TASK DETAILS: Could you reproduce, word for word, everything below from the line containing "The forecast's rival, 146.2" down to the line containing "of the hardware.**", with both of those lines included and no others?
╭─ RECORDS FOR PROCESSING
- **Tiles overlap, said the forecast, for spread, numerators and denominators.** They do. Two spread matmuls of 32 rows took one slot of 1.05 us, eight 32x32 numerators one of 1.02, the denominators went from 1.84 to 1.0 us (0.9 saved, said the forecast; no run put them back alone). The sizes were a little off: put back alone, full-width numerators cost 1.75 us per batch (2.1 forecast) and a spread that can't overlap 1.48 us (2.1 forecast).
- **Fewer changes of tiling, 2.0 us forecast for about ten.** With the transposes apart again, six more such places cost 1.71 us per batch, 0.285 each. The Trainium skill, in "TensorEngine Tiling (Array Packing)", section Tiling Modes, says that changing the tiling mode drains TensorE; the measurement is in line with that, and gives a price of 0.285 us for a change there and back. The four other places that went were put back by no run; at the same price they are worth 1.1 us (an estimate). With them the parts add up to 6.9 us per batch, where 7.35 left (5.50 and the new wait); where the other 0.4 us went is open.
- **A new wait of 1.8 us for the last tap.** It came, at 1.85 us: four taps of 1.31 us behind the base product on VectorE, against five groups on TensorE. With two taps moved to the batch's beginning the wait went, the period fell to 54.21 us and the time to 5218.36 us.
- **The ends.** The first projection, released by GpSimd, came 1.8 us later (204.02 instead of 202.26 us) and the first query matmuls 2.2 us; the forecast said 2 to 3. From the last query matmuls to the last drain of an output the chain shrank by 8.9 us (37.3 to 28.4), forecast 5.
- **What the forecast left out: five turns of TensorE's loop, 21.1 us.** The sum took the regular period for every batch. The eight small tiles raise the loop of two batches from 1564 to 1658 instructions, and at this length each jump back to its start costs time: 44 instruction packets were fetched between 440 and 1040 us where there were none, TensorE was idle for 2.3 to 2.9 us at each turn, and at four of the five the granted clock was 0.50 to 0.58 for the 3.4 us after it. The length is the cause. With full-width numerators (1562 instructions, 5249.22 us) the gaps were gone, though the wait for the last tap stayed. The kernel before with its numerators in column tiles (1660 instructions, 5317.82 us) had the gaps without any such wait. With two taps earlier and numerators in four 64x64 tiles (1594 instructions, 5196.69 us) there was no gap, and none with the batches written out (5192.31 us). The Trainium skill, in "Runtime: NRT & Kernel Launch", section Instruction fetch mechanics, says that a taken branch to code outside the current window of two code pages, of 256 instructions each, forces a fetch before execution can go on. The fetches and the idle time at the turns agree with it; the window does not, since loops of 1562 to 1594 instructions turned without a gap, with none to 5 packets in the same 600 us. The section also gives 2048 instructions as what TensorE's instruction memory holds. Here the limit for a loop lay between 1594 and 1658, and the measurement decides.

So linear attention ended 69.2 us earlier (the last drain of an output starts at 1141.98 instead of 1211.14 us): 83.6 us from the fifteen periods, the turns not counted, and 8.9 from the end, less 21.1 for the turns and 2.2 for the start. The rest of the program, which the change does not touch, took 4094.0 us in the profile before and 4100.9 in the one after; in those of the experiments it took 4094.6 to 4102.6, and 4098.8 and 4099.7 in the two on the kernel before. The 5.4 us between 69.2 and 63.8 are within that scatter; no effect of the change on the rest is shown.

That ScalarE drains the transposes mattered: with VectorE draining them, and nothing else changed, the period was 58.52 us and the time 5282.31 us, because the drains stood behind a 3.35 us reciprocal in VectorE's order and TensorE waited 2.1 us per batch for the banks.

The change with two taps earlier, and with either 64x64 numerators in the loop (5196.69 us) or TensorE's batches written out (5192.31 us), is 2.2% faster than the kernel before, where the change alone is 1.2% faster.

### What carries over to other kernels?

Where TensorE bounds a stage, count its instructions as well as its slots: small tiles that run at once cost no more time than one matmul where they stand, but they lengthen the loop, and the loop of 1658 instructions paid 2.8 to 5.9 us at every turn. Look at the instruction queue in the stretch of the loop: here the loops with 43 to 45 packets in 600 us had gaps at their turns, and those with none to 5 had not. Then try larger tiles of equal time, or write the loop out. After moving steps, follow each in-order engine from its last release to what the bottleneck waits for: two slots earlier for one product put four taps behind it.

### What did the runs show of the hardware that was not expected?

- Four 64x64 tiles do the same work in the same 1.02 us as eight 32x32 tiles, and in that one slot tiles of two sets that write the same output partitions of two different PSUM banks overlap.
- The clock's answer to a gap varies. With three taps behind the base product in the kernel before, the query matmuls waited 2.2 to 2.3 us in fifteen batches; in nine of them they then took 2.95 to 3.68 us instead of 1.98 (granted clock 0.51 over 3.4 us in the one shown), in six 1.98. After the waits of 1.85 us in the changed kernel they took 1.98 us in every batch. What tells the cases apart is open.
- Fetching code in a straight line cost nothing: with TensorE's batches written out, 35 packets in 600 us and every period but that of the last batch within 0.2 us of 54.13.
╰─
╭─ RECORDS FOR PROCESSING
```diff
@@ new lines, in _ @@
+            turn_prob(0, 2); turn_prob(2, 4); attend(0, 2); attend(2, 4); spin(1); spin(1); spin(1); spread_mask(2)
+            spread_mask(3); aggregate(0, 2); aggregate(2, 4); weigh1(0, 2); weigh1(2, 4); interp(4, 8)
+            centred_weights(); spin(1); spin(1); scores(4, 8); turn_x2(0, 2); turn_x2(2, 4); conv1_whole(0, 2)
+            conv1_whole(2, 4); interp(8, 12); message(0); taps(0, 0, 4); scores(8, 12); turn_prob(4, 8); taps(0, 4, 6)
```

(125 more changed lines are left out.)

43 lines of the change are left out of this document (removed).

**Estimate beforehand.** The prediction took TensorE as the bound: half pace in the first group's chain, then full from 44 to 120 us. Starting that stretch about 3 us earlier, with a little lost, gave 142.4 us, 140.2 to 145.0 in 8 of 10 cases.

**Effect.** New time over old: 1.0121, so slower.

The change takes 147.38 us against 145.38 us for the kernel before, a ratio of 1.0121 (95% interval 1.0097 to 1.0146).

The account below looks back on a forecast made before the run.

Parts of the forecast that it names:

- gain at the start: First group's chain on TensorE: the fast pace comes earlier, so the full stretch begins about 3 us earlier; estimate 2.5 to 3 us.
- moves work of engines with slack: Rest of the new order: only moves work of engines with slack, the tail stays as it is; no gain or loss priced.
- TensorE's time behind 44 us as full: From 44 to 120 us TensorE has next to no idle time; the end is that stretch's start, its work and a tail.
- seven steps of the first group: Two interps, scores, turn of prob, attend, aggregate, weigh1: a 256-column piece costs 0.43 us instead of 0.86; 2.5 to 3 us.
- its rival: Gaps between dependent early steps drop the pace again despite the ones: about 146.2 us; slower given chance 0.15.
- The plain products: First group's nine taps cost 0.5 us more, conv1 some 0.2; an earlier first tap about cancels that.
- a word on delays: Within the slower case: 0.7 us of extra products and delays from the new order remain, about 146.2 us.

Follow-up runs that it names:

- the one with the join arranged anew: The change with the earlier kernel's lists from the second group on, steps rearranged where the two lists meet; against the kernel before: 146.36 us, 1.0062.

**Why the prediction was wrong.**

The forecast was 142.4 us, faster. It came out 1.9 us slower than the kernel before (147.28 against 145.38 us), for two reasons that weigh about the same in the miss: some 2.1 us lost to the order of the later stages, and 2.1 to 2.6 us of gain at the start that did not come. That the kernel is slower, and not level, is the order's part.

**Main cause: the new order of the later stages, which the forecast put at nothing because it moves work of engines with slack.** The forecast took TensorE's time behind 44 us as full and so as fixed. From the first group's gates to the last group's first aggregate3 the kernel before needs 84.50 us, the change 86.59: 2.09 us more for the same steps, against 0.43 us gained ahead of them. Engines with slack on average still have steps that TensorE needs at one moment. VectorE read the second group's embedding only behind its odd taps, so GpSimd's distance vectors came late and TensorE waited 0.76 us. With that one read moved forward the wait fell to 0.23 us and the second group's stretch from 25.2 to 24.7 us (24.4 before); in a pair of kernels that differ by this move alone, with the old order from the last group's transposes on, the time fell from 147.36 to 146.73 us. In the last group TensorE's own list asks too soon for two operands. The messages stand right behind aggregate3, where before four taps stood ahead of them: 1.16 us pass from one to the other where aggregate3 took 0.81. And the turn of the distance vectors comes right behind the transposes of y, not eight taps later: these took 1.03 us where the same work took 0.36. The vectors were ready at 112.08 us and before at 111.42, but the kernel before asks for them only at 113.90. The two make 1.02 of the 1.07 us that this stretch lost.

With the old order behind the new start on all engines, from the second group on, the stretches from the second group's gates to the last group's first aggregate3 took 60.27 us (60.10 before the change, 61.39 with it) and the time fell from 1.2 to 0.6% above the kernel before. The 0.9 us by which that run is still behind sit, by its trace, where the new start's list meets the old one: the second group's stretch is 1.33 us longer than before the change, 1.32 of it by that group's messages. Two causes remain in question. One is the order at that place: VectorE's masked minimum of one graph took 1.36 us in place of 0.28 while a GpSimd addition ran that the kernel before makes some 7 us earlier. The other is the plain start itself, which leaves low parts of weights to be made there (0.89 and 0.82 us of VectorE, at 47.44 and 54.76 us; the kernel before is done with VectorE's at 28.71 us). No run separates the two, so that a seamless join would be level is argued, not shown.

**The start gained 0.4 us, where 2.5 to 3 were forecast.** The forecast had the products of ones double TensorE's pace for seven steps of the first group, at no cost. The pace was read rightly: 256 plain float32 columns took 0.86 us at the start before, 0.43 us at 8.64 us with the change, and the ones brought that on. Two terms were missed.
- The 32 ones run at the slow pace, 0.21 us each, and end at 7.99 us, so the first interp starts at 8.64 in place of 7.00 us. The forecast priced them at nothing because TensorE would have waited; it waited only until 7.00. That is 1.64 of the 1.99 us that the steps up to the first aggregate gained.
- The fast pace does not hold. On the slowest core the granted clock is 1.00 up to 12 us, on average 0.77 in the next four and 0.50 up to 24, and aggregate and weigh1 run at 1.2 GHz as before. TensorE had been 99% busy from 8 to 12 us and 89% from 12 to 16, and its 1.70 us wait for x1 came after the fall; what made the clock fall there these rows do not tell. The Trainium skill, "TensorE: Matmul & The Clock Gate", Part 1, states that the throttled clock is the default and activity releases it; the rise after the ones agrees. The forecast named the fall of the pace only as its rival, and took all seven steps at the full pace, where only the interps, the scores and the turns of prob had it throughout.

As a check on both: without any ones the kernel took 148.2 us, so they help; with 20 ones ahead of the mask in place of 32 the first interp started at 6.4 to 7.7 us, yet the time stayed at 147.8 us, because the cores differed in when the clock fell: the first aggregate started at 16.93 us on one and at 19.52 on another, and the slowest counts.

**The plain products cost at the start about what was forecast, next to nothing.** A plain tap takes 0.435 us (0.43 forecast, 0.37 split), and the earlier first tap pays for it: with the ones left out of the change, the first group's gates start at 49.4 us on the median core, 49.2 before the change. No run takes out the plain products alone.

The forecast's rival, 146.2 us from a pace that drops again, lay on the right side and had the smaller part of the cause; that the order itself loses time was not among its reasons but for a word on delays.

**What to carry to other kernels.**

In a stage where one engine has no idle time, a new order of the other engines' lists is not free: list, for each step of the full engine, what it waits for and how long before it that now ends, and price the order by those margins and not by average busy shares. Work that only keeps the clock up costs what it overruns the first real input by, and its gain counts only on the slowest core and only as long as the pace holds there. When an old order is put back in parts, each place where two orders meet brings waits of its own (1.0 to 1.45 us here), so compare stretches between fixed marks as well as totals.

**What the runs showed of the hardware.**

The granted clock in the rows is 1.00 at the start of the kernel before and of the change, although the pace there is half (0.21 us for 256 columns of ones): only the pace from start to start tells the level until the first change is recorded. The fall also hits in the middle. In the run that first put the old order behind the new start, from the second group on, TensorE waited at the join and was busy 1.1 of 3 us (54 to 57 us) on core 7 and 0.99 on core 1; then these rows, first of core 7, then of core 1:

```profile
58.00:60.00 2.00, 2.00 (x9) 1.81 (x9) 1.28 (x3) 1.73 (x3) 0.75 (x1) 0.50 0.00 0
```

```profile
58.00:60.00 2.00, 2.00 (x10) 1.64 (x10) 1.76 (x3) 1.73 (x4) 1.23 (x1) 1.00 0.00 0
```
╰─
THE ANSWER:
The forecast's rival, 146.2 us from a pace that drops again, lay on the right side and had the smaller part of the cause; that the order itself loses time was not among its reasons but for a word on delays.

**What to carry to other kernels.**

In a stage where one engine has no idle time, a new order of the other engines' lists is not free: list, for each step of the full engine, what it waits for and how long before it that now ends, and price the order by those margins and not by average busy shares. Work that only keeps the clock up costs what it overruns the first real input by, and its gain counts only on the slowest core and only as long as the pace holds there. When an old order is put back in parts, each place where two orders meet brings waits of its own (1.0 to 1.45 us here), so compare stretches between fixed marks as well as totals.

**What the runs showed of the hardware.**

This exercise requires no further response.